(Task instructions): Of the entries below, copy only those lines that contain the word "takes".

^^^^

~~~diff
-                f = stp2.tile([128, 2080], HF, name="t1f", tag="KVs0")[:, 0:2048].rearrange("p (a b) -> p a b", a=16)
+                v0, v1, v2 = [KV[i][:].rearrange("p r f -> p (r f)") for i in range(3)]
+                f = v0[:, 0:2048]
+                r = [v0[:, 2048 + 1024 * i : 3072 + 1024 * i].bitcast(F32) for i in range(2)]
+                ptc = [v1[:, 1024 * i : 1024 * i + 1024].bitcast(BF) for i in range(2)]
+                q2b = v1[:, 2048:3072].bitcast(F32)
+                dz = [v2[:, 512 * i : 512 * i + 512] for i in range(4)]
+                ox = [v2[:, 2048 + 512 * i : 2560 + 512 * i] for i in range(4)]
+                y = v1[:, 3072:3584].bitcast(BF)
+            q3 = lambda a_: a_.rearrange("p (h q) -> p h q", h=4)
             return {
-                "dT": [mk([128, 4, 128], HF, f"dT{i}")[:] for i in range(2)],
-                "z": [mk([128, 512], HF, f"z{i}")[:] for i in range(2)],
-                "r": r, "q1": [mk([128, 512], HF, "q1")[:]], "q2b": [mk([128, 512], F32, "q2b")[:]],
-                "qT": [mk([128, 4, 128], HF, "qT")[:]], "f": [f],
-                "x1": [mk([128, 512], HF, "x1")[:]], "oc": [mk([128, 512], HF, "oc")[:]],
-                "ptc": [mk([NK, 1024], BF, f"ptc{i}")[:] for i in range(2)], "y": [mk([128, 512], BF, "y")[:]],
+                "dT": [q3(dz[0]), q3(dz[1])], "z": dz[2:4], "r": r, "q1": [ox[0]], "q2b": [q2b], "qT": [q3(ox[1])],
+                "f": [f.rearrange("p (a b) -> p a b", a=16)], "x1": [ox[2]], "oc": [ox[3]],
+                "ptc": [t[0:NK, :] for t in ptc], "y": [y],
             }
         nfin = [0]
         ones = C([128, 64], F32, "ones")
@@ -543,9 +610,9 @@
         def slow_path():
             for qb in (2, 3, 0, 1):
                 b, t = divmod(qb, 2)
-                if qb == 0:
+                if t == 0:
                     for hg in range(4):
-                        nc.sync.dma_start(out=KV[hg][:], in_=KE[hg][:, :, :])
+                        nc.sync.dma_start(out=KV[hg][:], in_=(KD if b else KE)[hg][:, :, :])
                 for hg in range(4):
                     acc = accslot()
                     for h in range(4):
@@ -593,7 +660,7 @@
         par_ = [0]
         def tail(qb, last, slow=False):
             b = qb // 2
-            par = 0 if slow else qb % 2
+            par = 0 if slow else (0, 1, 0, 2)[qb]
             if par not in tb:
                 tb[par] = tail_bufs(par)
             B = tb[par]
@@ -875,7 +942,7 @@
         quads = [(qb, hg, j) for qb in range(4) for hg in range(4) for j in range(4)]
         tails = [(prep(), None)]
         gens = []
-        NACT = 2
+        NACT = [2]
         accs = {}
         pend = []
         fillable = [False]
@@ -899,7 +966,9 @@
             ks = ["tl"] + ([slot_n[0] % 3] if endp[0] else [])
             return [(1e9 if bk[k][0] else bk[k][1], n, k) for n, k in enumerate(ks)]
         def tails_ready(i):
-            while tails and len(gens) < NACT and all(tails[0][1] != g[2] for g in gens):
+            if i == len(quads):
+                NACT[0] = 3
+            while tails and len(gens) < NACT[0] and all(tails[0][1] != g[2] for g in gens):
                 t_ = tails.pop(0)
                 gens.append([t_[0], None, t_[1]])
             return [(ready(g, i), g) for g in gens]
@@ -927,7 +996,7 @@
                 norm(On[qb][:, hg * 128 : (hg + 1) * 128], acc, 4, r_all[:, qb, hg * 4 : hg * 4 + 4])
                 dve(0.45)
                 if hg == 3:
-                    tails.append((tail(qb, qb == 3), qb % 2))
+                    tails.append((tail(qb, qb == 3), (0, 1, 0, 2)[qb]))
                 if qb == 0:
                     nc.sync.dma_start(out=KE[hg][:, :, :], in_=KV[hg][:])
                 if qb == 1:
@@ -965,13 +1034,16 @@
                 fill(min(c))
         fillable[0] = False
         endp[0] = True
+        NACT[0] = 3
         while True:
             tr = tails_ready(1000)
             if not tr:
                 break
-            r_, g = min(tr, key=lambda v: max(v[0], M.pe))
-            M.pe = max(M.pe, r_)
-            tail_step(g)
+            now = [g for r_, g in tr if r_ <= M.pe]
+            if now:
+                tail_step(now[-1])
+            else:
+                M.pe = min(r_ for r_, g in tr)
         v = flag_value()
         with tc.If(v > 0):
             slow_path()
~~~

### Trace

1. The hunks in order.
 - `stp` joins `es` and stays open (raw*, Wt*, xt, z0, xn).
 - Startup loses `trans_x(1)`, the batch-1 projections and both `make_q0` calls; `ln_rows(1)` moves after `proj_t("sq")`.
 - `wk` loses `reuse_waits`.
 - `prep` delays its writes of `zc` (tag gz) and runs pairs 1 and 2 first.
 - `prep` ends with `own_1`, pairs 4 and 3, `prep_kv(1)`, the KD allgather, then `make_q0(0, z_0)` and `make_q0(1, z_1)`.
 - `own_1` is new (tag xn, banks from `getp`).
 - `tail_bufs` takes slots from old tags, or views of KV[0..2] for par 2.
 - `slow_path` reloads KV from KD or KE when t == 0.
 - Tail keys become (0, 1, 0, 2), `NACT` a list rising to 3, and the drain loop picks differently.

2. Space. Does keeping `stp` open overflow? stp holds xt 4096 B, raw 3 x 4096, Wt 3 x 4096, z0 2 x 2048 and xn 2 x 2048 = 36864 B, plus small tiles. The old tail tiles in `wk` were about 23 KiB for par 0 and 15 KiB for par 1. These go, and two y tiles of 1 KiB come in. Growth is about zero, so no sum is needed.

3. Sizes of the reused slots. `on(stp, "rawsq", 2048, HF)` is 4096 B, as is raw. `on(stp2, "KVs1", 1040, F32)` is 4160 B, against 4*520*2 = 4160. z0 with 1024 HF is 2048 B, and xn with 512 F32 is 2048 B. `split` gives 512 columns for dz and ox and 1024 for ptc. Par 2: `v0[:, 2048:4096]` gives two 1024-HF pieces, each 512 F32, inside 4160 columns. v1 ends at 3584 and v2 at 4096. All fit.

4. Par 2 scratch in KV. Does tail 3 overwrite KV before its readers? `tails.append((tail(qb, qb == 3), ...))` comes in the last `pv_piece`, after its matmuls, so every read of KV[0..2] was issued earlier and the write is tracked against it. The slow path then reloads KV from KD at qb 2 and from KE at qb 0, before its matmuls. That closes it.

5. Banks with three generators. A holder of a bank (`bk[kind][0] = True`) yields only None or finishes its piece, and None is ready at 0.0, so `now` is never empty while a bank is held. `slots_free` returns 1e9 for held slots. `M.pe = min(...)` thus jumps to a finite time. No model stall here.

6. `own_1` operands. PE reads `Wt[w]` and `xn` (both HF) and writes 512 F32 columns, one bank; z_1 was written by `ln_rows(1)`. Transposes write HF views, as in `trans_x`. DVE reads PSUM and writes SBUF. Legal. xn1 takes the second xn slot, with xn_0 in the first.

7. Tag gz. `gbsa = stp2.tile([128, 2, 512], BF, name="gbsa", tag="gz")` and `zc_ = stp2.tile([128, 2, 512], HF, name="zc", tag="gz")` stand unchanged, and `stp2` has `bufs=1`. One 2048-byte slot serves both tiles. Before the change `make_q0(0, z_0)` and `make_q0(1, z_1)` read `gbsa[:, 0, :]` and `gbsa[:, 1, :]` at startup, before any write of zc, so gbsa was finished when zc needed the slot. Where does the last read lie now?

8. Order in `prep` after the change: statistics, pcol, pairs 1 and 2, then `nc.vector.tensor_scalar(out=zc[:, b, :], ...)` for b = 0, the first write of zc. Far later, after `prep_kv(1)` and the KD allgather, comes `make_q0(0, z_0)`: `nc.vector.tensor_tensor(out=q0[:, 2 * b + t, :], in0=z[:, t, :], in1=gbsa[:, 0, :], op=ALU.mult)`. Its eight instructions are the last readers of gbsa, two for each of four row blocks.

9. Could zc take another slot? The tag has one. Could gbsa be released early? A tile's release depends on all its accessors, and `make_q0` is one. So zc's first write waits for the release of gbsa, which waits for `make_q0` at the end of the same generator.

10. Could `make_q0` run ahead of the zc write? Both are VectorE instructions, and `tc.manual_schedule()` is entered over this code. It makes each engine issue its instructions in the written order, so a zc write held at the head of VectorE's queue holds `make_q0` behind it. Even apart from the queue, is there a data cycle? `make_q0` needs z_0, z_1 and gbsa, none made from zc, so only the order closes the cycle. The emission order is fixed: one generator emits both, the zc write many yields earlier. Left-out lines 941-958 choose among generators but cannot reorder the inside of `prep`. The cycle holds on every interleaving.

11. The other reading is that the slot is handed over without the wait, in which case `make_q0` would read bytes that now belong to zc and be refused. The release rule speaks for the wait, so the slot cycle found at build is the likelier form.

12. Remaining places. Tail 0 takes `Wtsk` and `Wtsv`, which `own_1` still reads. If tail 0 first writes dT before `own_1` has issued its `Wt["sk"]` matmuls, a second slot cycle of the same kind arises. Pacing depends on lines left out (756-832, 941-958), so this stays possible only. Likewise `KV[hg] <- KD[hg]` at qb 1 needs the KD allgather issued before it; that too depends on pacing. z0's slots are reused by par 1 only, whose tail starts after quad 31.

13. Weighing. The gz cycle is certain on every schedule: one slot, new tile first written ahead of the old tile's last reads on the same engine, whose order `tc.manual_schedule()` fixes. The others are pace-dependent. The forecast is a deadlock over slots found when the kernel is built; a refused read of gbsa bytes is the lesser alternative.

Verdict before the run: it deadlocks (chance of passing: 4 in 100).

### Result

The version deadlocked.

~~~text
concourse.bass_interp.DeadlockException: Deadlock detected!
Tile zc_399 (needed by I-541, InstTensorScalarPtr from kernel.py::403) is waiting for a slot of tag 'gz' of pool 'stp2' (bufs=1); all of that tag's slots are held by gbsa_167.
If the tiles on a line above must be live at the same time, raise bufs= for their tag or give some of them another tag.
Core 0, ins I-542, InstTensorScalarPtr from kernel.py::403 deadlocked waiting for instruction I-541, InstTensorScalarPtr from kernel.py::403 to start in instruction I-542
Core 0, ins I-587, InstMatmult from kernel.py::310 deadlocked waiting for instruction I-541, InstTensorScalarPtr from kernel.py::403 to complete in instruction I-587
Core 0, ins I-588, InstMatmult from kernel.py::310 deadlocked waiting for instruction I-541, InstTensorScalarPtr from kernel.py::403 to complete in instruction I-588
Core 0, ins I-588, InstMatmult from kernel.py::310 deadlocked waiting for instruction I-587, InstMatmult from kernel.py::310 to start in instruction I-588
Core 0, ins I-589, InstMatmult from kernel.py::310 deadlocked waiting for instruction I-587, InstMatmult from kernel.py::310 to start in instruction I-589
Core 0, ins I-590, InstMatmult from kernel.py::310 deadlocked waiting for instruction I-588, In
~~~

^^^^

(Solution for this exercise):
 - `tail_bufs` takes slots from old tags, or views of KV[0..2] for par 2.
6. `own_1` operands. PE reads `Wt[w]` and `xn` (both HF) and writes 512 F32 columns, one bank; z_1 was written by `ln_rows(1)`. Transposes write HF views, as in `trans_x`. DVE reads PSUM and writes SBUF. Legal. xn1 takes the second xn slot, with xn_0 in the first.
12. Remaining places. Tail 0 takes `Wtsk` and `Wtsv`, which `own_1` still reads. If tail 0 first writes dT before `own_1` has issued its `Wt["sk"]` matmuls, a second slot cycle of the same kind arises. Pacing depends on lines left out (756-832, 941-958), so this stays possible only. Likewise `KV[hg] <- KD[hg]` at qb 1 needs the KD allgather issued before it; that too depends on pacing. z0's slots are reused by par 1 only, whose tail starts after quad 31.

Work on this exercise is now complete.